Mankinholes is a hamlet in the Metropolitan Borough of Calderdale, in West Yorkshire, England. It is situated in the Pennines and the nearest town is Todmorden. The hamlet is part of Calder Ward in Calderdale Parish Council. It has a YHA hostel, managed by the larger hostel at nearby Haworth. Mankinholes is the starting point for the popular trek up Stoodley Pike (pike being a North-country term for a mountain or large hill). The hill is surmounted by a 19th-century obelisk, 120 ft high, also known as "Stoodley Pike", commemorating the end of the Crimean War.

The name "Mankin" is believed to have Celtic origins, with the OED recording its first meaning as "fierce wild man". The surname Mankin is found in parish records of the township of Langfield and the parish of Halifax. One theory is that the name derives from an area of caverns, inhabited by mankins. A second theory is that the name means "Mancan's Hollow", Mancan being an Irish surname. This would indicate an Irish-Viking settlement.

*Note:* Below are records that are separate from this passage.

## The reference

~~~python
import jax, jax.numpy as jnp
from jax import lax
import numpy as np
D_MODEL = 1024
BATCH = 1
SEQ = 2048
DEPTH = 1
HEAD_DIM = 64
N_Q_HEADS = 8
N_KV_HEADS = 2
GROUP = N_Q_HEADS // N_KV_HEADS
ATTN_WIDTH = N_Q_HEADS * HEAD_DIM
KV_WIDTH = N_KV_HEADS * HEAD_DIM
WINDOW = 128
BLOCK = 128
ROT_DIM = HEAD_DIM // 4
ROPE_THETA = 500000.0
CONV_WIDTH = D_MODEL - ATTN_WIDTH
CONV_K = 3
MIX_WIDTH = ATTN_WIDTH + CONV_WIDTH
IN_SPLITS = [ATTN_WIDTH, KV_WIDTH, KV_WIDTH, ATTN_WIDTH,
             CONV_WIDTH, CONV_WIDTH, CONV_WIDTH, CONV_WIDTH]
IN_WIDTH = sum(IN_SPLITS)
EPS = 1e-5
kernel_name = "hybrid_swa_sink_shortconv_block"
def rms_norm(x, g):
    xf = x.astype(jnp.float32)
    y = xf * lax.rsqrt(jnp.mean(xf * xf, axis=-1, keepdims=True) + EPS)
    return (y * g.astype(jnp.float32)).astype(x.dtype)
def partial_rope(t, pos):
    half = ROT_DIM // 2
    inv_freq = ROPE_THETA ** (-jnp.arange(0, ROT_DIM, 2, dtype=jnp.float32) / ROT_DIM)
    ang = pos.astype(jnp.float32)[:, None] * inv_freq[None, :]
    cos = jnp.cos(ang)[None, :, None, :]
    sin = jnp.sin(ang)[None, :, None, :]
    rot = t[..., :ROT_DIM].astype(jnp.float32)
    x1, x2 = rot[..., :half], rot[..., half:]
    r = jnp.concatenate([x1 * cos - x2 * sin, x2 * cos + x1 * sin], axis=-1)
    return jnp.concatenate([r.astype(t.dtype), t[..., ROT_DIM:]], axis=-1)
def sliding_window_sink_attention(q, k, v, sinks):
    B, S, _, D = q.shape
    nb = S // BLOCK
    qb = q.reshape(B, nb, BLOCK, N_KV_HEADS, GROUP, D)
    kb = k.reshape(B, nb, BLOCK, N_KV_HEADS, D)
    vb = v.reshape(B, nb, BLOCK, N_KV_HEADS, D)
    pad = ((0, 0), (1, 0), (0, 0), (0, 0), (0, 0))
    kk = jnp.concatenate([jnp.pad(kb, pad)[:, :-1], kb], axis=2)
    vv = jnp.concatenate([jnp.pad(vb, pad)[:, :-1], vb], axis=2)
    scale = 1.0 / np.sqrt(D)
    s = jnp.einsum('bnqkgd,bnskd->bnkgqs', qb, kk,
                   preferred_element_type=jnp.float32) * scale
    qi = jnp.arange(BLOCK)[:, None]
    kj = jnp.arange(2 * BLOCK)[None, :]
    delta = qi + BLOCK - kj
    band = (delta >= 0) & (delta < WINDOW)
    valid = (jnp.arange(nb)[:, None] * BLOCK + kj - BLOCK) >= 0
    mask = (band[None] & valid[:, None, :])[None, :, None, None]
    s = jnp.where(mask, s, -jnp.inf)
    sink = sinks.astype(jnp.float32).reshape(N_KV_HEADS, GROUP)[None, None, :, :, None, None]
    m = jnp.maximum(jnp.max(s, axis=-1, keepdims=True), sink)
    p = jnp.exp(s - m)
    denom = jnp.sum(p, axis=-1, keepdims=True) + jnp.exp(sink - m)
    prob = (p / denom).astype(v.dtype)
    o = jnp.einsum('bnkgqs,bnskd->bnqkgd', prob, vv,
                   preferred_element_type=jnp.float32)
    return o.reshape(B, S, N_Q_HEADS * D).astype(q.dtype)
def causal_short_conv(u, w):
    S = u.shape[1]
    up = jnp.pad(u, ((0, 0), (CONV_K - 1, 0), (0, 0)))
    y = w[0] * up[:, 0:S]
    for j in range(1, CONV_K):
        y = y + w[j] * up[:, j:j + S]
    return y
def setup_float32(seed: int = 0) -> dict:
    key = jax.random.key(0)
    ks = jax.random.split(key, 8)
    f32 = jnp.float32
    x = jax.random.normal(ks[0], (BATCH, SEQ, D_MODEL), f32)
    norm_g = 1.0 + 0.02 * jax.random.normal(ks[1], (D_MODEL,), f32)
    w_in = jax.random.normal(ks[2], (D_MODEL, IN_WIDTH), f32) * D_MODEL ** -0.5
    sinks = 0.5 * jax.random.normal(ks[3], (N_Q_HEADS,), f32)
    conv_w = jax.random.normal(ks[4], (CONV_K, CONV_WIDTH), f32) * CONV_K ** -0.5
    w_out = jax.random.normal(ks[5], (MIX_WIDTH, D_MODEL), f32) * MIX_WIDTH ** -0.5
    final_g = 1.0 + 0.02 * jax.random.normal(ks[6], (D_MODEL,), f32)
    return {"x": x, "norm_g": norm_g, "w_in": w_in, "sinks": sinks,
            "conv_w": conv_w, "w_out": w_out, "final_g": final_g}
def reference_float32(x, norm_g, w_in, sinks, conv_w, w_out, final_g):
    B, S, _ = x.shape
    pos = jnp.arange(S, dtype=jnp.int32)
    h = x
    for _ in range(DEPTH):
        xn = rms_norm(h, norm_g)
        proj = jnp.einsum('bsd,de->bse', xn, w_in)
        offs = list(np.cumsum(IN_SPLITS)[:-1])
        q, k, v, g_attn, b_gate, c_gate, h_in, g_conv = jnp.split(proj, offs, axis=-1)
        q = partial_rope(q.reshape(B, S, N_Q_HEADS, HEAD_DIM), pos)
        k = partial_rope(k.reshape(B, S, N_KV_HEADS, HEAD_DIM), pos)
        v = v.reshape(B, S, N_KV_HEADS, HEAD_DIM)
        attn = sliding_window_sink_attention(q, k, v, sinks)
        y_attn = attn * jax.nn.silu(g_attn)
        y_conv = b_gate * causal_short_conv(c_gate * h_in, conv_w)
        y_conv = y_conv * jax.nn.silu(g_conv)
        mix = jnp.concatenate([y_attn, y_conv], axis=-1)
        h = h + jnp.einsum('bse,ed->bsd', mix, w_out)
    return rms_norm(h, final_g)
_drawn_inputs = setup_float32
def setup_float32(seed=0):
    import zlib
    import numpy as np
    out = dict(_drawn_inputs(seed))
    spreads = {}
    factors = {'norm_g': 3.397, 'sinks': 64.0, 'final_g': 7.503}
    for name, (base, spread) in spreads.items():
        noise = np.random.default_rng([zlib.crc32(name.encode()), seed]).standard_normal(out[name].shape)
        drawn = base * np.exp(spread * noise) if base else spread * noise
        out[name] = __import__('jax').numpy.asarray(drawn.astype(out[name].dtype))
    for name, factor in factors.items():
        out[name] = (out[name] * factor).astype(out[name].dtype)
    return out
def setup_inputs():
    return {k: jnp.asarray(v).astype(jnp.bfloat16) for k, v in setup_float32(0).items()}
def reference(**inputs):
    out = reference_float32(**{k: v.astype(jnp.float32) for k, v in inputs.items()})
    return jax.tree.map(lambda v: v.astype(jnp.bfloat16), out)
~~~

Mankinholes was an early centre of Wesleyan Methodism. Groups met in farmhouses as early as the late 18th century and the first chapel was built in 1814. This was enlarged in 1870 and rebuilt in 1911. An adjacent Sunday School was built in 1833. Mankinholes Methodist Church closed on 1 July 1979, when the congregation joined with that of Lumbutts Methodist Church, situated midway between the villages of Mankinholes and Lumbutts. The Mankinholes Sunday School building still stands and is now a private house, surrounded by a large graveyard.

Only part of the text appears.